- The Washington Times - Tuesday, February 13, 2007

A private bipartisan commission yesterday said Congress, as it renews the No Child Left Behind law, should move toward national education standards and tests that states could voluntarily adopt.

“It is an idea whose time has come,” said former Georgia Gov. Roy E. Barnes, a Democrat who co-led the 15-member panel. The group issued 75 recommendations for lawmakers tasked with renewing the five-year-old law.

Former Health and Human Services Secretary and former Wisconsin Gov. Tommy G. Thompson, a Republican, said Congress “is much more willing to take a look” at this type of idea now than it was in past years.

With the implementation of NCLB, “there’s more pressure to improve the standard of education,” said Mr. Thompson, who co-led the group with Mr. Barnes.

The current law requires testing in reading and math annually in grades three through eight and once in high school, with the goal of having all students proficient by 2014.

The commission — created by the Aspen Institute and funded by several education groups, including the Bill & Melinda Gates Foundation — suggests that a national panel be created to come up with national standards and tests for reading, math and science.

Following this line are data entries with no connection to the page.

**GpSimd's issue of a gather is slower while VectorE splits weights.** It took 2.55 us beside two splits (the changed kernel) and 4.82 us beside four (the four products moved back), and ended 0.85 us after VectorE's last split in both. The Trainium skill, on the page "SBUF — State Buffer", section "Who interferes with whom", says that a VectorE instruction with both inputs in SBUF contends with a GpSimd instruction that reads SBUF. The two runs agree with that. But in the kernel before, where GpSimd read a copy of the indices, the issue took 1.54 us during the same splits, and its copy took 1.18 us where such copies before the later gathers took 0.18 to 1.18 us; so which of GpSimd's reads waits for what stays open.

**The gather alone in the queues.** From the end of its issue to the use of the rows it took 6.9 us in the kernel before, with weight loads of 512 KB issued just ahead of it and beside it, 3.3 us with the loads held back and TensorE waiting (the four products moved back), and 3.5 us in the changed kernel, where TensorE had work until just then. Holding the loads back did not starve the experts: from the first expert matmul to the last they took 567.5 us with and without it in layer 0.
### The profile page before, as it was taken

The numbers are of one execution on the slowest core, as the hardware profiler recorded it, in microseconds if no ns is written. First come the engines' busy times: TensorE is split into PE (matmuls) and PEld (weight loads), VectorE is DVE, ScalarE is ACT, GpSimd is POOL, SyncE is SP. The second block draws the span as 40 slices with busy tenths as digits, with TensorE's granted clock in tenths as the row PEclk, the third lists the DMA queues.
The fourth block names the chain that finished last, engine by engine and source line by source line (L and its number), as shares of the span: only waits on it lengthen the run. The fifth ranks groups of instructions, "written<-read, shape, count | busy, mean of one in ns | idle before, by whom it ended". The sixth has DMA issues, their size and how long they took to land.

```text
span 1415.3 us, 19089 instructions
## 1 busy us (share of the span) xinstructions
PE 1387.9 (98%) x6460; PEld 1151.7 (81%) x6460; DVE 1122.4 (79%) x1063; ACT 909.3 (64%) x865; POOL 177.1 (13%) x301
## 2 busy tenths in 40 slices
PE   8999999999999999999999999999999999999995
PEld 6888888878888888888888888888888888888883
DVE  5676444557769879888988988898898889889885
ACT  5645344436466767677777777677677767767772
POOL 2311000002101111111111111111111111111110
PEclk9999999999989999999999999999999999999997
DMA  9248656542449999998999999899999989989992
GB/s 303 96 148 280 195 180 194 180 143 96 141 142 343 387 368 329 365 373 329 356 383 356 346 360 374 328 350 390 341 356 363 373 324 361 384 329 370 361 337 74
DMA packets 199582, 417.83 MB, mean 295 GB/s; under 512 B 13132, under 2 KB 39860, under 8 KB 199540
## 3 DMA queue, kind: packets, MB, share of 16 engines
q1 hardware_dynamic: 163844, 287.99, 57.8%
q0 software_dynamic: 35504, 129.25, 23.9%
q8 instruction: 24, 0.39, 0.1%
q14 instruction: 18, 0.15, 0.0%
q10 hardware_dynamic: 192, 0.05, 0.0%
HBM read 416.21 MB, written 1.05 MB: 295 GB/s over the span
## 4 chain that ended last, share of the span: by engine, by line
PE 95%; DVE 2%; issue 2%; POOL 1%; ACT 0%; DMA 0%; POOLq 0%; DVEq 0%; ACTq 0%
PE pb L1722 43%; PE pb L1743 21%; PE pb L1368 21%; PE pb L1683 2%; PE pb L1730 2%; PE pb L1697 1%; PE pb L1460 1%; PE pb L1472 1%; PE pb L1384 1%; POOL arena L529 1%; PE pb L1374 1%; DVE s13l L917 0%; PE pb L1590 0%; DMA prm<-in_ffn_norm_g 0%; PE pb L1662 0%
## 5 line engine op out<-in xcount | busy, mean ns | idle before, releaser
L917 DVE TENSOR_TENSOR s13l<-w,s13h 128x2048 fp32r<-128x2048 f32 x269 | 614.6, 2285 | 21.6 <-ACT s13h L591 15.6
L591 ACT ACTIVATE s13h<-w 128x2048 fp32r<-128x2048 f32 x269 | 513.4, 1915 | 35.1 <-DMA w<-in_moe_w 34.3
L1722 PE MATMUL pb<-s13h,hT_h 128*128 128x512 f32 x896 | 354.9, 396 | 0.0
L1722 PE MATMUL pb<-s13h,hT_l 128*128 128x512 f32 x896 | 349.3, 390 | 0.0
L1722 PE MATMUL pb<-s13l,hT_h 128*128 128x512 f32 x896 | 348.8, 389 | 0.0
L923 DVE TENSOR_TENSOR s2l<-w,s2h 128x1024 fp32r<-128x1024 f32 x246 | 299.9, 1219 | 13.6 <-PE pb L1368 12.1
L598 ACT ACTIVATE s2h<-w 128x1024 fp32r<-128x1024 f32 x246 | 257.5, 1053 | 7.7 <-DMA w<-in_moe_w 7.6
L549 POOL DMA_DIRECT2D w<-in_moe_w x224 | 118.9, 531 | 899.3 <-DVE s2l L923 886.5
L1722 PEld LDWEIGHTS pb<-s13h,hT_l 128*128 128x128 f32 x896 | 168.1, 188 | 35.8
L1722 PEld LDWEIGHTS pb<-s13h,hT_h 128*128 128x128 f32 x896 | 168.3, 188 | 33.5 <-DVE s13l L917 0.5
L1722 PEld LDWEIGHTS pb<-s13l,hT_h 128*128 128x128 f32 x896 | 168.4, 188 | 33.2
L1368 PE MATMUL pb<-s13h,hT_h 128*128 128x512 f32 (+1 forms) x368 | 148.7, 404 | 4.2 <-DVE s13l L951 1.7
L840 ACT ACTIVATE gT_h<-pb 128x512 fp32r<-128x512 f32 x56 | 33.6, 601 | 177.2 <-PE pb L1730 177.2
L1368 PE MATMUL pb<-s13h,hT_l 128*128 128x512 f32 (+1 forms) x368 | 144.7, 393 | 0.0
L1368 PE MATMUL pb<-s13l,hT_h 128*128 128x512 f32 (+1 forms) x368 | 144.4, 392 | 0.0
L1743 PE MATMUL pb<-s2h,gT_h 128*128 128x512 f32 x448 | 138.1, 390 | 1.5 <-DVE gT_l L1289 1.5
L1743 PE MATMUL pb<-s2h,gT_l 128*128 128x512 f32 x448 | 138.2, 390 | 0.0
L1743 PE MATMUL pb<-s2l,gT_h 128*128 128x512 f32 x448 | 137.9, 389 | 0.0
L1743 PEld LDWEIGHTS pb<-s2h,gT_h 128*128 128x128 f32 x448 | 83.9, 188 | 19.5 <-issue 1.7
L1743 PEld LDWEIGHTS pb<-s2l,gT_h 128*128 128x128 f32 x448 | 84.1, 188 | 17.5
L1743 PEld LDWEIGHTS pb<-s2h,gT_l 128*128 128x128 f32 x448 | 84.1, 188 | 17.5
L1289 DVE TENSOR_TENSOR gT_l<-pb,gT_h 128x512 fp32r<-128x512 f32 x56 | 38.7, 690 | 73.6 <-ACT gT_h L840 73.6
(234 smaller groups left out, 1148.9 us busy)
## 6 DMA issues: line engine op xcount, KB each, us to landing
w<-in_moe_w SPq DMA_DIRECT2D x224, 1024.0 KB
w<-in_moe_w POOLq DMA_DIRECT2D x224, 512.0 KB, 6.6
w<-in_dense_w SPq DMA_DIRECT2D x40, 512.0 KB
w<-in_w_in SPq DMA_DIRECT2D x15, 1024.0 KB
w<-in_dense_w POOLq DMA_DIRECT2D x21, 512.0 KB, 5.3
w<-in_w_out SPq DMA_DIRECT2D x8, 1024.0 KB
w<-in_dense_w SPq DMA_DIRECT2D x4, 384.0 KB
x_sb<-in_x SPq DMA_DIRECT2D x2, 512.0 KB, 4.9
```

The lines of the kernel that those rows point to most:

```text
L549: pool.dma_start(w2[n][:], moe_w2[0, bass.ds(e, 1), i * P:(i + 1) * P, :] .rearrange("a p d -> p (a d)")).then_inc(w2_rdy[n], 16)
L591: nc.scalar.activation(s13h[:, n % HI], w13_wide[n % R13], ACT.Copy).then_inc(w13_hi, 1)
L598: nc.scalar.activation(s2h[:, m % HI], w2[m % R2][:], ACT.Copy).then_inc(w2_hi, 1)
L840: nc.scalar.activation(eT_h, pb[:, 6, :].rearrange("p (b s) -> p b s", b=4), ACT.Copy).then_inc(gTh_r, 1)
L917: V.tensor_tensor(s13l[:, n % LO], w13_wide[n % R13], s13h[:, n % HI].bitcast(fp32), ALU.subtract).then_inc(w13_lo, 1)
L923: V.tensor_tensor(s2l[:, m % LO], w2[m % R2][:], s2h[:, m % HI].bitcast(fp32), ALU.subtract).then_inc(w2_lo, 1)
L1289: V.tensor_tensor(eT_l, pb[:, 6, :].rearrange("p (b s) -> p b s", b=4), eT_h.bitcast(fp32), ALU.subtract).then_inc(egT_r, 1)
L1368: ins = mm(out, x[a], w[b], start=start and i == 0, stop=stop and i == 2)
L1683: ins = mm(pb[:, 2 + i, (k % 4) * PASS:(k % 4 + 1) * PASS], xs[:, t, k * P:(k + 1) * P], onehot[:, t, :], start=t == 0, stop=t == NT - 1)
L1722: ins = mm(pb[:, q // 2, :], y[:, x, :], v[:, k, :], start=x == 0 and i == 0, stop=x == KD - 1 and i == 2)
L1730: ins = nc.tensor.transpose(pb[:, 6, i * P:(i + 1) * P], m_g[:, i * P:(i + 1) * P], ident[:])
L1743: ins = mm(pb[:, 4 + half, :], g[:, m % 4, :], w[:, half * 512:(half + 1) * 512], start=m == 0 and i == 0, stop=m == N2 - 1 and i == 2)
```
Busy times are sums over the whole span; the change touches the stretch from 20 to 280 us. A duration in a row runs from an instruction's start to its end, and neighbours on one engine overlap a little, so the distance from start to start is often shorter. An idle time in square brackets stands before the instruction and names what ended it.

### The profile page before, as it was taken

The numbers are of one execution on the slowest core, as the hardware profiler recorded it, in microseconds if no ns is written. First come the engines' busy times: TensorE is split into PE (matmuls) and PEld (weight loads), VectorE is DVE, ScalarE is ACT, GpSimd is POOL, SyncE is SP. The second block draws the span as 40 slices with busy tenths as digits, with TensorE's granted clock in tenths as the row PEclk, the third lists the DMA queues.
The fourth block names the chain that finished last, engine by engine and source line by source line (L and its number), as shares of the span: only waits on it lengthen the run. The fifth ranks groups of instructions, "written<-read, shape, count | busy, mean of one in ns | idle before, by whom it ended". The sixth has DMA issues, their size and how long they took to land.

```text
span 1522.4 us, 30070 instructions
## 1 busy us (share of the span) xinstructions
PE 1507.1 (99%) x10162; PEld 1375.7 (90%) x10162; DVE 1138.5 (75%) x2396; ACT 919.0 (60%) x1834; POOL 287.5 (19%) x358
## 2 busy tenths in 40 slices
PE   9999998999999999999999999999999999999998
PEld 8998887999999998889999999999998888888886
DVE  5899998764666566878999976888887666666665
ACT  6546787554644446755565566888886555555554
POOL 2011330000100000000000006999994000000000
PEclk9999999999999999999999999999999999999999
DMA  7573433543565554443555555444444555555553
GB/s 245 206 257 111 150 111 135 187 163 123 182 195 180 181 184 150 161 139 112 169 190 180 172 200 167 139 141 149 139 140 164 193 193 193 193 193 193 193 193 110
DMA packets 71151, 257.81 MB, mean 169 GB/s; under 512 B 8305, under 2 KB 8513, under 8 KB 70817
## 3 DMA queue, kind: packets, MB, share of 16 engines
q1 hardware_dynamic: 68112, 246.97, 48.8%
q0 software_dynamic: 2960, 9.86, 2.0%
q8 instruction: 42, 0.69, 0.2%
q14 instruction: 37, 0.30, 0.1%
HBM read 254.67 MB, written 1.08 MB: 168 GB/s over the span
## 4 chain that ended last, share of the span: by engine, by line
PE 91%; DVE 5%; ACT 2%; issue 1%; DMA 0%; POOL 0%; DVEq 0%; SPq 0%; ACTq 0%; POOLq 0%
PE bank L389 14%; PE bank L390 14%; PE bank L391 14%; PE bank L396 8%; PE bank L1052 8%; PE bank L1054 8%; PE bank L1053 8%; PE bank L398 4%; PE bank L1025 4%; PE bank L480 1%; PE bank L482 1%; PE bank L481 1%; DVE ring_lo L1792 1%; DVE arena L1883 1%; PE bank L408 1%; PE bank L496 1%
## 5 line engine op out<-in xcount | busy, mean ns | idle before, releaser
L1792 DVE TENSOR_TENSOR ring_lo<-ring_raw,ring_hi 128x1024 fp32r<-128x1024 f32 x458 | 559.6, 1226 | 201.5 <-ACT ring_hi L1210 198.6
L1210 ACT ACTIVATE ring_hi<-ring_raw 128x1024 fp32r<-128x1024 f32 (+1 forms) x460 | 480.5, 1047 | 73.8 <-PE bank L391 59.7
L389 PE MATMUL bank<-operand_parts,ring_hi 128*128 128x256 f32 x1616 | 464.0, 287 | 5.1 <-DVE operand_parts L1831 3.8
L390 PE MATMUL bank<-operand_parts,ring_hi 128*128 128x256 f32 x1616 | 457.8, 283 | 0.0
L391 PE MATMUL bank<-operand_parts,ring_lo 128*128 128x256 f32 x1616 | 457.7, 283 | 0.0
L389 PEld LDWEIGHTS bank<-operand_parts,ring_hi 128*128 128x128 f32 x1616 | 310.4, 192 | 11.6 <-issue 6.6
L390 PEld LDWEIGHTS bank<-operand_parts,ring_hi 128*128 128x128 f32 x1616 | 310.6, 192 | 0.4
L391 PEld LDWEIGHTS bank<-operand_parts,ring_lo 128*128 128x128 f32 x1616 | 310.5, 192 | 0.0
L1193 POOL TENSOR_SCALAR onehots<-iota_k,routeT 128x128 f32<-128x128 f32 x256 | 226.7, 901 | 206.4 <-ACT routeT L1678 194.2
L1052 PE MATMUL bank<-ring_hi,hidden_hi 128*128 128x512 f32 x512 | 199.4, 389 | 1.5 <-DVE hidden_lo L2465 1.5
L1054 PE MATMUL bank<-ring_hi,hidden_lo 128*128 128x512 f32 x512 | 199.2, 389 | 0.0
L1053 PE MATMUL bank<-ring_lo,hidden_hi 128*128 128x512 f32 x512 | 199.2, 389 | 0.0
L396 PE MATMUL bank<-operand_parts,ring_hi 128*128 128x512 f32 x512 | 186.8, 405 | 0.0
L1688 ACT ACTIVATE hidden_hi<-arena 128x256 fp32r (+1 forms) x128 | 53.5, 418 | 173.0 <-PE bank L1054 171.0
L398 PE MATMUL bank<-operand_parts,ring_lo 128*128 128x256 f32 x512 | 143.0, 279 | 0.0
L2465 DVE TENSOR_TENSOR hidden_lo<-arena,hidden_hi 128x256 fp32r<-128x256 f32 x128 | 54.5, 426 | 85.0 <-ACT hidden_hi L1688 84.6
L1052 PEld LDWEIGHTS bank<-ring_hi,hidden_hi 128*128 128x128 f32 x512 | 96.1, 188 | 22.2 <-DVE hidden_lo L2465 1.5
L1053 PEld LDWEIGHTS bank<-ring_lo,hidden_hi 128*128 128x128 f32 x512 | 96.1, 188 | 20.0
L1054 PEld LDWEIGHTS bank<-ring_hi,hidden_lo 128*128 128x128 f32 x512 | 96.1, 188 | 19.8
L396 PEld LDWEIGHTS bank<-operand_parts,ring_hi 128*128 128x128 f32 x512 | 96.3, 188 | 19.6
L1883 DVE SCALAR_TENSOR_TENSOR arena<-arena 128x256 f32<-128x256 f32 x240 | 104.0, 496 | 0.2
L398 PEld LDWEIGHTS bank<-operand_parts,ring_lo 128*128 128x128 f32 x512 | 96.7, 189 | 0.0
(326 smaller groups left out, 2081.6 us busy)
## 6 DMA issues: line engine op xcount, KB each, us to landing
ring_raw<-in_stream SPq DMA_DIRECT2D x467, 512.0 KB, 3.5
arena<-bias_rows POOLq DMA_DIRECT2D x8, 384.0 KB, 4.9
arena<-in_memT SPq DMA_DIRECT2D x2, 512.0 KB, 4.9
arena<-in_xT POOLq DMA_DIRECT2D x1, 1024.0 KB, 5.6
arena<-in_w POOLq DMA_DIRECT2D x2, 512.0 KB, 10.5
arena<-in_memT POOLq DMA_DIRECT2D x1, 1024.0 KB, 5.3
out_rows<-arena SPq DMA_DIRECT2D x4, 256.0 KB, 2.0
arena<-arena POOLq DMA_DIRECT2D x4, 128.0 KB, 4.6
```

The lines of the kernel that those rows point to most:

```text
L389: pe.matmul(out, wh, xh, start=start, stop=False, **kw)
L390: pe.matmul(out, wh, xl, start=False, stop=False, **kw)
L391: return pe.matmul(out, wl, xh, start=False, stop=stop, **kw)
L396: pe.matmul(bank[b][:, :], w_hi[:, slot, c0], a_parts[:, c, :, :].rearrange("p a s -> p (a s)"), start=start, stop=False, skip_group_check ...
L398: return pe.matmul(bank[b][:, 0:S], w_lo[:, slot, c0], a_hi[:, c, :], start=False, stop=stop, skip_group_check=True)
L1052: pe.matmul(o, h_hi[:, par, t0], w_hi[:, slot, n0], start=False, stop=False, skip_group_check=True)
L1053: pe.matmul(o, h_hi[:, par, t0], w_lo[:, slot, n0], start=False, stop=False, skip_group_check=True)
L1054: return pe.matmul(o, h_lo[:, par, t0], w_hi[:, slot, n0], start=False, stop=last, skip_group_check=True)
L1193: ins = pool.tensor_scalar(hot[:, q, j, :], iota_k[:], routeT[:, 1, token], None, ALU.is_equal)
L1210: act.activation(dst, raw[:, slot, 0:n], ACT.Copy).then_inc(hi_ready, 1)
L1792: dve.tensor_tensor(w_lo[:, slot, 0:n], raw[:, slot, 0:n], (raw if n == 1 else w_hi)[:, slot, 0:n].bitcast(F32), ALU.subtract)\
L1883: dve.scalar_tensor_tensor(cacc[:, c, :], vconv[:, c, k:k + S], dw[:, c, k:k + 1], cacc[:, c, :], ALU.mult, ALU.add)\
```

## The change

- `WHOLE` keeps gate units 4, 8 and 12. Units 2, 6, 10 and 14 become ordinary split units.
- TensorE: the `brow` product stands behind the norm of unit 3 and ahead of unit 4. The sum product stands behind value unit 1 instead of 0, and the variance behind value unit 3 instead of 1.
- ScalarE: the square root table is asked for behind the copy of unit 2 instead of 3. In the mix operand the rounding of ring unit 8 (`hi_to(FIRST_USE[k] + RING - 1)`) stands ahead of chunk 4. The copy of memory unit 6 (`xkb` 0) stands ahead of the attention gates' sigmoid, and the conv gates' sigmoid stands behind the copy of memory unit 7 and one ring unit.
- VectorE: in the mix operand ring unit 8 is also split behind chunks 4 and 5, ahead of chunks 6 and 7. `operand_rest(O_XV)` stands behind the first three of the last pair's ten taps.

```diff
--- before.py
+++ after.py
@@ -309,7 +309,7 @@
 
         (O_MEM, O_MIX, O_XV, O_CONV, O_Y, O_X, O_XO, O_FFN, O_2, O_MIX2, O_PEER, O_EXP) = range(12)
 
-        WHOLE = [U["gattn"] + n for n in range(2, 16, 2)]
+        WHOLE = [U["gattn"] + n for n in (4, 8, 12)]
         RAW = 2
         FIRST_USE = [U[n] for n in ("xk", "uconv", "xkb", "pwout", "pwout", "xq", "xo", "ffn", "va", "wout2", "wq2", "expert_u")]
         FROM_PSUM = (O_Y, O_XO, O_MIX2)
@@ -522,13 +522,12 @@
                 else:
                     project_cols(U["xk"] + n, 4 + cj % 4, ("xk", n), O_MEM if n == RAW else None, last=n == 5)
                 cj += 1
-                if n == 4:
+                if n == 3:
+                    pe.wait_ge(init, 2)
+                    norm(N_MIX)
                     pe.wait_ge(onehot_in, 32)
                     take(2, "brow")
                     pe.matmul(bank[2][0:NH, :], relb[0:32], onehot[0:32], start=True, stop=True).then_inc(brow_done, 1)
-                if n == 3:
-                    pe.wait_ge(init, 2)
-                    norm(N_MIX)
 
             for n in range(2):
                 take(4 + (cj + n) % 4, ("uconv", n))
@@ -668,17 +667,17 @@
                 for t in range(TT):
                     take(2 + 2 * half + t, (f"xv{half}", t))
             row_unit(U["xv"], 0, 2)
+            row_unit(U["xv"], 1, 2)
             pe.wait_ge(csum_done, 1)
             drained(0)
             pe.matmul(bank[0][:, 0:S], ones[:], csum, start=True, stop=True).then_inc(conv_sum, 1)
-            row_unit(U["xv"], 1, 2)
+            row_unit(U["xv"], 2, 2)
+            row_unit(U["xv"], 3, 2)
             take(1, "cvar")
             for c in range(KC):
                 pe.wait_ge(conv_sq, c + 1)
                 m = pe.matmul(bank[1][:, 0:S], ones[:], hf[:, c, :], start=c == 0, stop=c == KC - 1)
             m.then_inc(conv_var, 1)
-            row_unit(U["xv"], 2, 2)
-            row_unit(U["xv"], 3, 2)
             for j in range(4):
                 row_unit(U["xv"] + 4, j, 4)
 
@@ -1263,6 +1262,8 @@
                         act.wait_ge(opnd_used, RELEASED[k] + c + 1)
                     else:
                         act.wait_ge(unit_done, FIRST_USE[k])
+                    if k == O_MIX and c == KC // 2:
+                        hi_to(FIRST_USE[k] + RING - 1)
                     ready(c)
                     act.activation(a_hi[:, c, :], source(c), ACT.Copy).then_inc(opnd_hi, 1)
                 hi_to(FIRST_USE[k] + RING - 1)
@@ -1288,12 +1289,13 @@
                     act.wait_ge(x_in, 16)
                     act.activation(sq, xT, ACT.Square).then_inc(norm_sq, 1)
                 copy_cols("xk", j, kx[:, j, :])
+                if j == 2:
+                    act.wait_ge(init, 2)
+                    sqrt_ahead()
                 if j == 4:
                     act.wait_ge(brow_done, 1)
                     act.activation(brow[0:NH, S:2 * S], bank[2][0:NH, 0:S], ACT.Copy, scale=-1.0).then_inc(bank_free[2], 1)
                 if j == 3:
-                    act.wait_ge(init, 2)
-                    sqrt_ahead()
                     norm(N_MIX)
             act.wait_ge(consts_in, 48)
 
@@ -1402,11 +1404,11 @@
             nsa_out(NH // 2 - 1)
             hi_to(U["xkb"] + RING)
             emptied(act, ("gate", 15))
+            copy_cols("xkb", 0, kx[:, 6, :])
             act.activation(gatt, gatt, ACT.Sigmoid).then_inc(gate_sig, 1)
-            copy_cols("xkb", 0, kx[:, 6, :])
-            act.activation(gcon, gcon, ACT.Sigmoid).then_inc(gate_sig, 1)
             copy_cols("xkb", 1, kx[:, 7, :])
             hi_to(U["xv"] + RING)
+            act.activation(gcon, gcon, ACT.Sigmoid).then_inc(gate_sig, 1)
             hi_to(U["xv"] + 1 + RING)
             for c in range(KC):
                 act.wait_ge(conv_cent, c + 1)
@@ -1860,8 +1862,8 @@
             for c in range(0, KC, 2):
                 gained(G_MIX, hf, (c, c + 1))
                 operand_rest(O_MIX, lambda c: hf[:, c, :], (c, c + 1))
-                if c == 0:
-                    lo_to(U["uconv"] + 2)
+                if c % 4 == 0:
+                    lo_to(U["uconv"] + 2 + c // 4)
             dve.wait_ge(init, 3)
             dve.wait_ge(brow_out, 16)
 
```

The proposal recommends the standards be voluntary for states. States could opt instead to alter their existing standards or do nothing, but the government would examine these states, compare their standards with the national ones, and make the results public, the report says.

Neal McCluskey, education analyst at the Cato Institute, said moving toward national standards means eventually such standards will be forced on the states, and teachers unions and other powerful interest groups will try to keep the standards low.

He said school choice is the best option but “unfortunately, the commission chose to ignore real parental choice and to stick with top-down methods.”

Meanwhile, among its other recommendations, the panel would require states to measure teachers’ effectiveness, based mostly on three years’ worth of student test scores. Teachers who struggle would be given professional development help, but those still struggling after seven years wouldn’t be allowed to teach in low-income schools. Principals also would be held to similarly high standards under the panel’s plan.

The National Education Association balked at this. NEA President Reg Weaver said the “ill-conceived proposal would add even more bureaucratic hoops for teachers to jump through without adding resources to get the job done.”

The panel also recommends that students must be proficient in science by 2014, that high-performing public schools set aside 10 percent of their seats for students in chronically failing schools, and that states evaluate the effectiveness of extra tutoring help provided under the No Child Left Behind law.

And the panel’s plan would change the way the law measures a school’s yearly performance, to give a school credit for making progress even if it falls short of a specific goal.

Most of the top national education leaders — including Education Secretary Margaret Spellings — didn’t comment extensively on specific recommendations, opting instead to broadly congratulate the panel’s yearlong effort and promise to discuss the suggestions.

Senate education panel Chairman Edward M. Kennedy, Massachusetts Democrat, said, “today should mark the beginning of a broad, open and inclusive discussion.” Republican education leaders such as Rep. Howard P. “Buck” McKeon of California echoed similar sentiments.